How to Compress a PDF Without Losing Quality

The most common concern when compressing a PDF is quality loss — blurry images, jagged text, a file that looks worse than the original. The concern is understandable, but with the right compression settings, it simply doesn't happen. You can reduce most PDFs by 50–70% while keeping text perfectly sharp and images visually indistinguishable from the source.
Here's exactly what happens during compression, how to choose the right level, and what to expect from the result.
In short
- ✔ Medium compression reduces size by 50–70% with no visible quality loss
- ✔ Text is always stored as vector data — it stays sharp regardless of compression
- ✔ Images are slightly downsampled, but the difference is invisible at normal viewing size
- ✔ Free, no registration, works on any device
What actually happens when you compress a PDF?
PDF compression works differently on text and images. Understanding this distinction is key to knowing which compression level to choose.
Text in a PDF is stored as vector data — mathematical descriptions of shapes and curves, not pixels. Compression does not affect vector content at all. Your text will be perfectly crisp at any compression level, whether you zoom in to 50% or 500%. This is true for body text, headings, tables, and any text-based content.
Images are where compression has an effect. Photos, charts, scanned pages, and graphics embedded in the PDF are downsampled — their resolution is reduced from, say, 300 DPI to 150 or 120 DPI. At normal viewing size on screen or in print, this difference is imperceptible. A photo that was 3000×4000 pixels is now 1500×2000 pixels, but displayed at the same size on a monitor, it looks identical.
Metadata and embedded resources — color profiles, revision history, embedded fonts — are also stripped or optimized. This doesn't affect appearance at all but can shave several megabytes off documents that carry a lot of hidden overhead.
Which compression level should you choose?
Low compression — maximum quality
Minimal image downsampling. Best for documents with charts, diagrams, or medical/legal images where detail matters. Typical size reduction: 15–30%. Choose this when the recipient needs to print the document at high quality or zoom in to inspect image details.
Medium compression — recommended for most use cases
Images are downsampled to screen-optimal resolution. The visual result is indistinguishable from the original for contracts, reports, presentations, and everyday documents. Typical size reduction: 50–65%. This is the right choice in almost every situation.
High compression — smallest file size
Aggressive downsampling. Photos may show slight softness if zoomed in closely. Best for documents that must fit under a very tight size limit and where images are secondary to text content. Typical size reduction: 65–80%.
When does compression actually affect quality?
There are specific scenarios where compression can produce a noticeable difference, and it helps to know them in advance.
Scanned documents with fine print can lose legibility at high compression if the original scan was already low resolution (under 150 DPI). If your scanned document has small text or detailed signatures, use low or medium compression.
Photographs in a portfolio or photo book PDF are best compressed at low compression if the visual quality of the images is the whole point of the document.
Documents that have already been compressed won't compress much further without noticeable degradation. If your PDF was already optimized when exported, running it through a compressor again will either have little effect or visibly degrade the images. In this case, consider whether splitting the document or removing unnecessary pages would achieve the size reduction you need.
Quick test: compress your PDF at medium level, open it side by side with the original, and zoom in to 100%. In almost every case, you won't be able to tell the difference. If you can, switch to low compression and the quality will be identical.
Frequently asked questions
Will my text look blurry after compression?
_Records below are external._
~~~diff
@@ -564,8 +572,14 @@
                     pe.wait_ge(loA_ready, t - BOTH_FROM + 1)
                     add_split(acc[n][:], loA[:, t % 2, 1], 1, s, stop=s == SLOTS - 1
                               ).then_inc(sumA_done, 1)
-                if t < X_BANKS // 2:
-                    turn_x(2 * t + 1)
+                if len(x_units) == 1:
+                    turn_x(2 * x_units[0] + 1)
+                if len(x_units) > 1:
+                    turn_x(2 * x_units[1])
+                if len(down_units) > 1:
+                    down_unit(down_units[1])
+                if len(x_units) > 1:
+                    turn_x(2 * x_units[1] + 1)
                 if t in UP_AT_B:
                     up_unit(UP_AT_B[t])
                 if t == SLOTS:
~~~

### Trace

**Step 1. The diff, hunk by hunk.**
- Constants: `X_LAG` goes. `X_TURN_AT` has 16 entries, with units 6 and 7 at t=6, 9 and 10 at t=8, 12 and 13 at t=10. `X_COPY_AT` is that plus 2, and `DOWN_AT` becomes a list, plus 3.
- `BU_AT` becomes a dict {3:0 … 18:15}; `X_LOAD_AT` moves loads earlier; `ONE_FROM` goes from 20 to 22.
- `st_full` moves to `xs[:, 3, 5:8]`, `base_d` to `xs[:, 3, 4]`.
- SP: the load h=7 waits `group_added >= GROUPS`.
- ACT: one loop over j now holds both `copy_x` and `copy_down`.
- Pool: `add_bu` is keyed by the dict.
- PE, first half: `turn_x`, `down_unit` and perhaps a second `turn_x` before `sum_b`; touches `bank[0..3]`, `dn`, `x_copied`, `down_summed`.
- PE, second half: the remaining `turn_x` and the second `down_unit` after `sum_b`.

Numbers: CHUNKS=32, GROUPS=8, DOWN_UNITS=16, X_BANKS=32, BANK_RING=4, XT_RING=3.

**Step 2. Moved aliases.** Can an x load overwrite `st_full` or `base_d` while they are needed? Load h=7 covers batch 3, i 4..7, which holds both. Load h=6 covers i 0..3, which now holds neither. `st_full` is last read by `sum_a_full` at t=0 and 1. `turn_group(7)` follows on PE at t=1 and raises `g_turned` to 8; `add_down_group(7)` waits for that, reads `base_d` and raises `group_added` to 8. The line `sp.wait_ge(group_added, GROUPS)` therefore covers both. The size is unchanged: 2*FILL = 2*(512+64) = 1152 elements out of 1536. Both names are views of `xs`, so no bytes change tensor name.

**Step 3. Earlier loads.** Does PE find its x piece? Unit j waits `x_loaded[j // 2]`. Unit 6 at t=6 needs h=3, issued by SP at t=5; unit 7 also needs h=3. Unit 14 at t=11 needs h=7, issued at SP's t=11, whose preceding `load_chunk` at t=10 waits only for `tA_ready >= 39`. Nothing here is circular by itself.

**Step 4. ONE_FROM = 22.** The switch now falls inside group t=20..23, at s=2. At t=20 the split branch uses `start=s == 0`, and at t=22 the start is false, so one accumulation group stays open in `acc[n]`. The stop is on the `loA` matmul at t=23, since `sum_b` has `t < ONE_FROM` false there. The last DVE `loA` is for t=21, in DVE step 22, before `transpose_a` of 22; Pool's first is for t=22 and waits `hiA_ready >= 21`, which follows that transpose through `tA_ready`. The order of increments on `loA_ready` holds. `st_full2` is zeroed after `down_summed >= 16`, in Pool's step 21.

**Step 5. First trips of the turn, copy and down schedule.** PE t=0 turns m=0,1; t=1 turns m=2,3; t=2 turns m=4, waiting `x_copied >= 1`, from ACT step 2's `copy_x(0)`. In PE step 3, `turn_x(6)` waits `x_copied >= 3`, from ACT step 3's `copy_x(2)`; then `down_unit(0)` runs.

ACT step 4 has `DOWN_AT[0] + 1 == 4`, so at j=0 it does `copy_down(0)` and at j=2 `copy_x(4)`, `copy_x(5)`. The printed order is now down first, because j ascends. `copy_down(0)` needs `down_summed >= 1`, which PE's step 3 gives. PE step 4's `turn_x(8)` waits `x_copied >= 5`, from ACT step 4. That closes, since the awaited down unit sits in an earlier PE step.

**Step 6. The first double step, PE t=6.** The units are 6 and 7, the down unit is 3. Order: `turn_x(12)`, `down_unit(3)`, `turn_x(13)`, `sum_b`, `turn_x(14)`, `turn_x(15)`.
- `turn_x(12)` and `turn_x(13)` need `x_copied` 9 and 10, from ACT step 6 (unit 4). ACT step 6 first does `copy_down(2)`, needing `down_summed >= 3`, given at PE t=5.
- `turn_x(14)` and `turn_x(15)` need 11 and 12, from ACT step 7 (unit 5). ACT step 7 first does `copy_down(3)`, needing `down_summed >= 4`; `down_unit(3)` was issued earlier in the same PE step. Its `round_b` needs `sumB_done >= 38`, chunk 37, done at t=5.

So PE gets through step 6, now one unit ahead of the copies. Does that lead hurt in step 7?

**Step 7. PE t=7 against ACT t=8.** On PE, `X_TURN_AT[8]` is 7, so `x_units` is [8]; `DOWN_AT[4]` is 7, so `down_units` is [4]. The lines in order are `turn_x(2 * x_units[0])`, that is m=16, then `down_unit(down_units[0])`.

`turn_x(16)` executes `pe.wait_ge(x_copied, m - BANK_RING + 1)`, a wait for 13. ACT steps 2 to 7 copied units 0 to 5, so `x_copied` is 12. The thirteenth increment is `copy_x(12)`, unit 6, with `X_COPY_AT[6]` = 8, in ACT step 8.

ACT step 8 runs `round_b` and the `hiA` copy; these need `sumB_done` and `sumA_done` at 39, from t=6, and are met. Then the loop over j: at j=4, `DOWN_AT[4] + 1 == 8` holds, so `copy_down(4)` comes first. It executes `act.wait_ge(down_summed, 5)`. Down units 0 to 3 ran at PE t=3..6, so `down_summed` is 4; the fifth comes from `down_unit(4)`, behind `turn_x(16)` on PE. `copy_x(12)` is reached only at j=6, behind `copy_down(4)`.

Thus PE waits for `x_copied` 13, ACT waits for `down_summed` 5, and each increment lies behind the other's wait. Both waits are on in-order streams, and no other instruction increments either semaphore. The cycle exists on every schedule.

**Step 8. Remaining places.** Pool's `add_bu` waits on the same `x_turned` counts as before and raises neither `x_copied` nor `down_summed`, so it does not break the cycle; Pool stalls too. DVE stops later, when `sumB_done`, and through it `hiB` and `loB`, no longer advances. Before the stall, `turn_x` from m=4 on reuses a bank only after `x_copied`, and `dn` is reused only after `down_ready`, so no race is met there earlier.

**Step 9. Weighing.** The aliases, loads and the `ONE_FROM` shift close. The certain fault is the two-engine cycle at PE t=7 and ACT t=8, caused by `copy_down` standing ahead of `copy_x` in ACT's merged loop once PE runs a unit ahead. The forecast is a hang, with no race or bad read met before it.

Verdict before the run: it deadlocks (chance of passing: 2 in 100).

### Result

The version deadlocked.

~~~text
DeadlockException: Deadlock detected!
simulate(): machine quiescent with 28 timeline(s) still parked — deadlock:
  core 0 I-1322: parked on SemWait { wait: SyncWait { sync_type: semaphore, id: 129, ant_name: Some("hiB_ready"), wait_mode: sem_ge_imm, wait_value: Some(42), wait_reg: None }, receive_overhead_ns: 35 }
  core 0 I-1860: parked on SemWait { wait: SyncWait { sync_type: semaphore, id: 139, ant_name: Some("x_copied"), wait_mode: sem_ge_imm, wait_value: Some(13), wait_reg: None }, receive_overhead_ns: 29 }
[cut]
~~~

No, never. Text in a PDF is stored as vector data, which is unaffected by compression. It will be perfectly sharp at any zoom level, regardless of which compression level you choose.
What compression level is best for a scanned document?
Medium, in most cases. Scanned documents are mostly images, so they compress well. If the original scan is high resolution and the document contains fine print or small signatures, use low compression to preserve maximum legibility.
What compression level should I use for a contract?
Medium. Legal documents are mostly text, and text is never affected by compression. If the contract contains embedded signature images or stamps, medium compression will preserve them well enough for any official purpose.
Can I compress a PDF multiple times?
You can, but the gains diminish each time. Once the images in a PDF have been downsampled, running it through compression again will have little effect on size — and may degrade image quality further without significant benefit. Compress once at the right level rather than repeatedly.